Anche le organizzazioni sindacali dei medici si sono dichiarate contrarie al comportamento delle Regioni e della commissione per le questioni regionali.

“Secondo la commissione” ha affermato Costantino Troise, segretario nazionale di Anaao-Assomed “il disegno di legge violerebbe le competenze dei governi locali ma la considerazione è risibile e per fortuna si tratta solo di un parere. Per quanto riguarda le Regioni, invece, aspettiamo di vedere come si esprimeranno definitivamente, anche se comunque l’auspicio è quello che si prosegua nella collaborazione tra livello centrale e periferico. Da tempo abbiamo le nostre perplessità sul disegno di legge ma i veti incrociati non portano da nessuna parte”.

Ancora più duro Riccardo Cassi, presidente di Cimo-Asmd: “Siamo preoccupati da queste anticipazioni” ha detto, “non si può tollerare che siano le Regioni a decidere gli incarichi in base a lottizzazioni o preoccupazioni legate soltanto alla contabilità del sistema.
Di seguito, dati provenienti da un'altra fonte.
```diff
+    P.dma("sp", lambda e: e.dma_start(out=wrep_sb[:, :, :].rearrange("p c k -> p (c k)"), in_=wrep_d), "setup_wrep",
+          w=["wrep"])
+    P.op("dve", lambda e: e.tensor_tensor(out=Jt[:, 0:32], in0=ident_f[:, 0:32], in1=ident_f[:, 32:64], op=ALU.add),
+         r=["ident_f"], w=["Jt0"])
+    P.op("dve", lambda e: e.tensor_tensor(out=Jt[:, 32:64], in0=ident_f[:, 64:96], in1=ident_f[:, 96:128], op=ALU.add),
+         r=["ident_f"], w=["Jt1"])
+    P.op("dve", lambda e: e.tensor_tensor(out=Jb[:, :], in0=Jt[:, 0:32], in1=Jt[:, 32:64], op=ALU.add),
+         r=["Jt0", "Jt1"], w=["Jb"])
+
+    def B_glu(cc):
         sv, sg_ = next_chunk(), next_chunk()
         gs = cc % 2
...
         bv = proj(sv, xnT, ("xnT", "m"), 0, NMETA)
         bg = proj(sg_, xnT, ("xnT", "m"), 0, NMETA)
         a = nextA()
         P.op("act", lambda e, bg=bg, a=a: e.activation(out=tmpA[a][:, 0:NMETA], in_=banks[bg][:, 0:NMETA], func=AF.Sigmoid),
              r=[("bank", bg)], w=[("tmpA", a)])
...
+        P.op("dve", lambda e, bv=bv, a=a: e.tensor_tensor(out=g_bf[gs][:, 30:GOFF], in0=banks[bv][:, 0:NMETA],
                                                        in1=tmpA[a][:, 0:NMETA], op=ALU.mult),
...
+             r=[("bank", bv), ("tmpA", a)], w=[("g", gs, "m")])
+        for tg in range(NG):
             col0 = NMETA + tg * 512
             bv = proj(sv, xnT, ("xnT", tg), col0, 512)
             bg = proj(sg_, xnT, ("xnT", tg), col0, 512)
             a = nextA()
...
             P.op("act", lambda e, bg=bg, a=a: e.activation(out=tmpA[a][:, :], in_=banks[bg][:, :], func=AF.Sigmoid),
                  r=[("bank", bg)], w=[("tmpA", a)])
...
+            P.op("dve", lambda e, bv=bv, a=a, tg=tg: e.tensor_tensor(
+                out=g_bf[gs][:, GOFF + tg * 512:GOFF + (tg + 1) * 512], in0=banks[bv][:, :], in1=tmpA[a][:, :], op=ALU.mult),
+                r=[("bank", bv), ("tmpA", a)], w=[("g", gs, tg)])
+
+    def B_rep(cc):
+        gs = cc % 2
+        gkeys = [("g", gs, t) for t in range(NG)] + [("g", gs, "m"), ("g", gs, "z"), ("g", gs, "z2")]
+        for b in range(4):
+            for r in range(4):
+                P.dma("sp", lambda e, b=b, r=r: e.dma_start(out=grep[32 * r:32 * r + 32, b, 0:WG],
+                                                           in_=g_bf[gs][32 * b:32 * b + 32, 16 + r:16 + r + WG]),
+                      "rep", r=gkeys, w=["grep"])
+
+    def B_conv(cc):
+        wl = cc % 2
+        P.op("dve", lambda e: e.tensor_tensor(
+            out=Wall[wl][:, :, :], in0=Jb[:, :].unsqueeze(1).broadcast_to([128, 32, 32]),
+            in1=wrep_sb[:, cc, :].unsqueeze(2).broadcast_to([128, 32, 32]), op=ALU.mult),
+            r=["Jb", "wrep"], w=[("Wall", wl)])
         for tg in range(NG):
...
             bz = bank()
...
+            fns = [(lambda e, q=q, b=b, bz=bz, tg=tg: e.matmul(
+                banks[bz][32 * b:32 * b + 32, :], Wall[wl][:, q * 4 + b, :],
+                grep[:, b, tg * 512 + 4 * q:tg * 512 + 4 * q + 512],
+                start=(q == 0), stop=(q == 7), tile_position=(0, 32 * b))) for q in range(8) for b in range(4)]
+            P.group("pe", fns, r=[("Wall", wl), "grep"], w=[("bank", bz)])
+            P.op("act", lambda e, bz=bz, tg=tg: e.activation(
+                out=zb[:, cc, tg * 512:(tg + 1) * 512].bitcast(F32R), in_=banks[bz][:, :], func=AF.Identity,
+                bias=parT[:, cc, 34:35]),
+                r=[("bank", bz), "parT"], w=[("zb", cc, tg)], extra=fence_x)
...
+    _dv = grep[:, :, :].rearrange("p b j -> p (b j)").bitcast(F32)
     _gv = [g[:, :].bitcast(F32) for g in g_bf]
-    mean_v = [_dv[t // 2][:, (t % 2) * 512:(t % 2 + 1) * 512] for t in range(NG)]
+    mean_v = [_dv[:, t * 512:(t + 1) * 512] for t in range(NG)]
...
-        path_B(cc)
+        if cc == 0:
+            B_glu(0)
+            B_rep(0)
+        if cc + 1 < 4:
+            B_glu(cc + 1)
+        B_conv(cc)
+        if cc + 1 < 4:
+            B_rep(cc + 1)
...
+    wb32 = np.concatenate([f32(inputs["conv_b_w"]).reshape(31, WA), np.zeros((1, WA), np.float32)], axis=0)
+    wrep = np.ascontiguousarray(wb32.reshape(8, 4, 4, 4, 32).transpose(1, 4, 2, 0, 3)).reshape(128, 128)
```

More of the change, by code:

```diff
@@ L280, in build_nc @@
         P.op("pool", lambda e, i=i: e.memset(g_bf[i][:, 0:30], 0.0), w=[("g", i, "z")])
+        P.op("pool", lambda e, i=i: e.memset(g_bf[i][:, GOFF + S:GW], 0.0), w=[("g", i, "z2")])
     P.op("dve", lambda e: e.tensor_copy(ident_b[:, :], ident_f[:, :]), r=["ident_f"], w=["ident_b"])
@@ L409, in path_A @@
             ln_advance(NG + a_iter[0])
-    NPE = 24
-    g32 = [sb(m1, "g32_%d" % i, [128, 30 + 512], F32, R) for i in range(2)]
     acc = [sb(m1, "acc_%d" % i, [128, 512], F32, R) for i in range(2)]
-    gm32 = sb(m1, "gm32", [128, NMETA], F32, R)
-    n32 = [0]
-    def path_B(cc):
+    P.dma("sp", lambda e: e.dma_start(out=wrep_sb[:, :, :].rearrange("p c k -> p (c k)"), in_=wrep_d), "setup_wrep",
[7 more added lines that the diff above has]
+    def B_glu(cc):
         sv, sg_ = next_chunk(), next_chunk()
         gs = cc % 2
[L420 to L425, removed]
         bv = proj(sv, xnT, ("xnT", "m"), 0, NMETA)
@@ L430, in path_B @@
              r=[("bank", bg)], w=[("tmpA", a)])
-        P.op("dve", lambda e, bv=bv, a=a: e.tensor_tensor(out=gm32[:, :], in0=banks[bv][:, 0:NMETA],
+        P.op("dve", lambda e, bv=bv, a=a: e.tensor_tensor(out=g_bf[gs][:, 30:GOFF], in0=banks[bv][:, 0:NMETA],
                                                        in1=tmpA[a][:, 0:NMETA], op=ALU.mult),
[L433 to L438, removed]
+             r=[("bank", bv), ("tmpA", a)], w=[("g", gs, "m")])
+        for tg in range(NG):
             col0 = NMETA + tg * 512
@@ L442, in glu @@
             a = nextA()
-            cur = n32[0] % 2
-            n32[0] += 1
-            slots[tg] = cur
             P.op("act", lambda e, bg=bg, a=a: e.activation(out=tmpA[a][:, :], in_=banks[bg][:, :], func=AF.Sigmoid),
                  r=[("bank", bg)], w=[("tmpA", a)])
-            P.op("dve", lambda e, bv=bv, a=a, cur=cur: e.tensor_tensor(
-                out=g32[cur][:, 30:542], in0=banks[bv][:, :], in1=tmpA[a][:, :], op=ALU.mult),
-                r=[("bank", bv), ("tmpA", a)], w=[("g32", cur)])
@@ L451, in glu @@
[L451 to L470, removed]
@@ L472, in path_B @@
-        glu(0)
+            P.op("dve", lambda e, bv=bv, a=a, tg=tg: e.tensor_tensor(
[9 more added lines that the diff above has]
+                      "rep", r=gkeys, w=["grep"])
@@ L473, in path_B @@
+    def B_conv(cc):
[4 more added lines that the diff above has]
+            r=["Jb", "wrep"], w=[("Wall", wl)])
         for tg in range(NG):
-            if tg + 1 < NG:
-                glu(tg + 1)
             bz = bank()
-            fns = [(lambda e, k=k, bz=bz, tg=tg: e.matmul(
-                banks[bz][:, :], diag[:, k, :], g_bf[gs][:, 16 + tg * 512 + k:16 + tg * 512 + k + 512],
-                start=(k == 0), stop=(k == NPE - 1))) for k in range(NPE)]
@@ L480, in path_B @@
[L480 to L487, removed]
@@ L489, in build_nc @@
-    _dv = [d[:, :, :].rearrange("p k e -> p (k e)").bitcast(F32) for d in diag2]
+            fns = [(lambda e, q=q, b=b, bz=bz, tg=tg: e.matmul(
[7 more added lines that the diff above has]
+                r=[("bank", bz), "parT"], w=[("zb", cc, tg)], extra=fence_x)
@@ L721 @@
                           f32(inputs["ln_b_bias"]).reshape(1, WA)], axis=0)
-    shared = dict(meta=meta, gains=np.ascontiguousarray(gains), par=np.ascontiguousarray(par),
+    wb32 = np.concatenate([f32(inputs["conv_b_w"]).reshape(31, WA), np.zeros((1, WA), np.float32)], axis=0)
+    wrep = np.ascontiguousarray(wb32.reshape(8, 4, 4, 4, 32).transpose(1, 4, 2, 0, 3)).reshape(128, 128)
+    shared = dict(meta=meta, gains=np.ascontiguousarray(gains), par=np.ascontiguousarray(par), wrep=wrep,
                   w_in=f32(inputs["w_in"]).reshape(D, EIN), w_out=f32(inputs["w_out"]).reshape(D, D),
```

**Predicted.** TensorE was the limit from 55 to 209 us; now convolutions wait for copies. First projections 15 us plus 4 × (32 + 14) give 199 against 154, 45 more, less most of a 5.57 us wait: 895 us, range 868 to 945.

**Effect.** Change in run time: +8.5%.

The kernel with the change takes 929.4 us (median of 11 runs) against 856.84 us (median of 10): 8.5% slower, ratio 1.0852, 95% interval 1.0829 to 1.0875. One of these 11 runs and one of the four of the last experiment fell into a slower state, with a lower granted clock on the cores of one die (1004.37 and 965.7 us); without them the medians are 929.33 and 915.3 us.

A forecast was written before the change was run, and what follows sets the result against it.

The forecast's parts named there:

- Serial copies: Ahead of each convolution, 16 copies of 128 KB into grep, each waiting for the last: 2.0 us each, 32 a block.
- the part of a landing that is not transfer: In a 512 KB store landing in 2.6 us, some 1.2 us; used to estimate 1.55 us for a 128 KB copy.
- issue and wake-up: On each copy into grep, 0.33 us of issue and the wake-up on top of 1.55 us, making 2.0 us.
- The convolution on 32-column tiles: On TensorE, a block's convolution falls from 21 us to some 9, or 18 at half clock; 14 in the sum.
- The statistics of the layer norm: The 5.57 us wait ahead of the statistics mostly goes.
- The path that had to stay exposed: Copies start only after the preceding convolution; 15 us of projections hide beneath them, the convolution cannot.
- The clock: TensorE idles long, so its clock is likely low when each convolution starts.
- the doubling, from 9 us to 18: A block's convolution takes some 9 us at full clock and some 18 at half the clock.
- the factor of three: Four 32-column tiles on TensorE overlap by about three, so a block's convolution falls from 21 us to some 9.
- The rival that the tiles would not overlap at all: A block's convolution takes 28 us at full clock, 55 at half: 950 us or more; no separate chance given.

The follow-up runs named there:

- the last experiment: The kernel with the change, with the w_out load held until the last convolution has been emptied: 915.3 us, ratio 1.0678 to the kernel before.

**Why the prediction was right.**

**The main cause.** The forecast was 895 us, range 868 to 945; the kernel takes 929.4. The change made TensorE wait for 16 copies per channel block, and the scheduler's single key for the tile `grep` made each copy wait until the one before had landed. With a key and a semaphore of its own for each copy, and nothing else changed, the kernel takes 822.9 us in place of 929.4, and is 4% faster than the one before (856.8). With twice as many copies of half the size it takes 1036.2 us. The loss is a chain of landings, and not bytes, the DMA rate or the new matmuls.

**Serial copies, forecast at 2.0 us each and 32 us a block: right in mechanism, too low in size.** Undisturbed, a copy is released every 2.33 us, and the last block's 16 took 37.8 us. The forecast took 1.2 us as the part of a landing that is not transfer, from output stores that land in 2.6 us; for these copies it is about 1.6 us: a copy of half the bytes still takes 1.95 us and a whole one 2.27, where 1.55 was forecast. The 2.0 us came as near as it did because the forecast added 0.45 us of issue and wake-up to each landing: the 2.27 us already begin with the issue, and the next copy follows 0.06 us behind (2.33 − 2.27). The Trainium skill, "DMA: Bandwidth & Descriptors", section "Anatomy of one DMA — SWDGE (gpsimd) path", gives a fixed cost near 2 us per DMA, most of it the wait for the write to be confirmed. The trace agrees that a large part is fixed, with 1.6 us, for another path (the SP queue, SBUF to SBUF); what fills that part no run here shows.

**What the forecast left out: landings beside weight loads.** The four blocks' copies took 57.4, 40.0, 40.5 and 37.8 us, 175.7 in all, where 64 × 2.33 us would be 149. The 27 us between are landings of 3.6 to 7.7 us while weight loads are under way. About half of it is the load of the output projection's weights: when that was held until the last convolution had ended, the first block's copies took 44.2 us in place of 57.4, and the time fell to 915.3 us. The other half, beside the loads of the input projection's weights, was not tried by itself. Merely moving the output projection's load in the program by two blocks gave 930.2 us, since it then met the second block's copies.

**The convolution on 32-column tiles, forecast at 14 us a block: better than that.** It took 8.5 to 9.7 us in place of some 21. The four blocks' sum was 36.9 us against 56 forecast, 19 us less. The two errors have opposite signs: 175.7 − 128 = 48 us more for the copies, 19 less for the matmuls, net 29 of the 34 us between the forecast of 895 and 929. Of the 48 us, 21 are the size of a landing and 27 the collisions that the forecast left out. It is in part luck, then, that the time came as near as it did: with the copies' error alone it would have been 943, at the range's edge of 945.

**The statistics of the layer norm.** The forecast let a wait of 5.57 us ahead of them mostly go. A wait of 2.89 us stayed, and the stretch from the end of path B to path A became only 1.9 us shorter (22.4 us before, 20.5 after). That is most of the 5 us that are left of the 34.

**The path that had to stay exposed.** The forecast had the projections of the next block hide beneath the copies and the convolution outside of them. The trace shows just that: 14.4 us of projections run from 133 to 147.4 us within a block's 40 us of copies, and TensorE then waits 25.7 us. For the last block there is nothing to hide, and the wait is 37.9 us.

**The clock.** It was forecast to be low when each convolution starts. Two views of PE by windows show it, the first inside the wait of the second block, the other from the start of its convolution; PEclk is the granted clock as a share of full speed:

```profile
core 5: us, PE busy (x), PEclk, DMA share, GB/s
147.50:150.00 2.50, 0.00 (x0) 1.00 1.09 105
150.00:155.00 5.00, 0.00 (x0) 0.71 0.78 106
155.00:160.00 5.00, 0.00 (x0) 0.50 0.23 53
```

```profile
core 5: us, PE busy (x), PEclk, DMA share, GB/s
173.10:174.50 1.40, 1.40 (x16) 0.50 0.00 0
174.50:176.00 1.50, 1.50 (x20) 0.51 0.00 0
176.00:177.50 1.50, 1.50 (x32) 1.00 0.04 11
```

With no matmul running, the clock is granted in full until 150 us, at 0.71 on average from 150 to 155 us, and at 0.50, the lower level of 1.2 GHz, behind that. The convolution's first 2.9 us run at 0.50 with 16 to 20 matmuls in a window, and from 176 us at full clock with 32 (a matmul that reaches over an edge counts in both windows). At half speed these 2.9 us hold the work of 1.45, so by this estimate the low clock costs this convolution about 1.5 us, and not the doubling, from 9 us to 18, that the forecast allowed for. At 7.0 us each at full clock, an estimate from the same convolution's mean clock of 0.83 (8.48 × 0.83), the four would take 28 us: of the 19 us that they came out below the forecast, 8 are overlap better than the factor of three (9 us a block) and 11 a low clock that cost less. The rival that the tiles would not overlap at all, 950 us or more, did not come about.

Va garantita l’autonomia dei medici perché se perdiamo questa battaglia non ci saranno più contratti che terranno, vorremmo che su questa linea ci fosse una resistenza a oltranza anche da parte delle altre sigle”.

Io credo che le Regioni devono cambiare il loro parere negativo nei confronti del disegno di legge in questione. E’ inammissibile questa loro posizione. Dimostrano di non interessarsi affatto dei principali problemi della sanità italiana, ma a ben altro. Peraltro gli obiettivi di fondo del disegno di legge sono giusti, ma dovrebbero essere ancora modificati i suoi contenuti per rendere la gestione della sanità, in tutte le regioni, più trasparente, più basata sul merito, più rispondente all’unica esigenza da soddisfare: la tutela della salute dei cittadini. E se le Regioni continuassero ad essere contrarie, il Parlamento dovrebbe assumersi le proprie responsabilità ed approvare comunque il disegno di legge.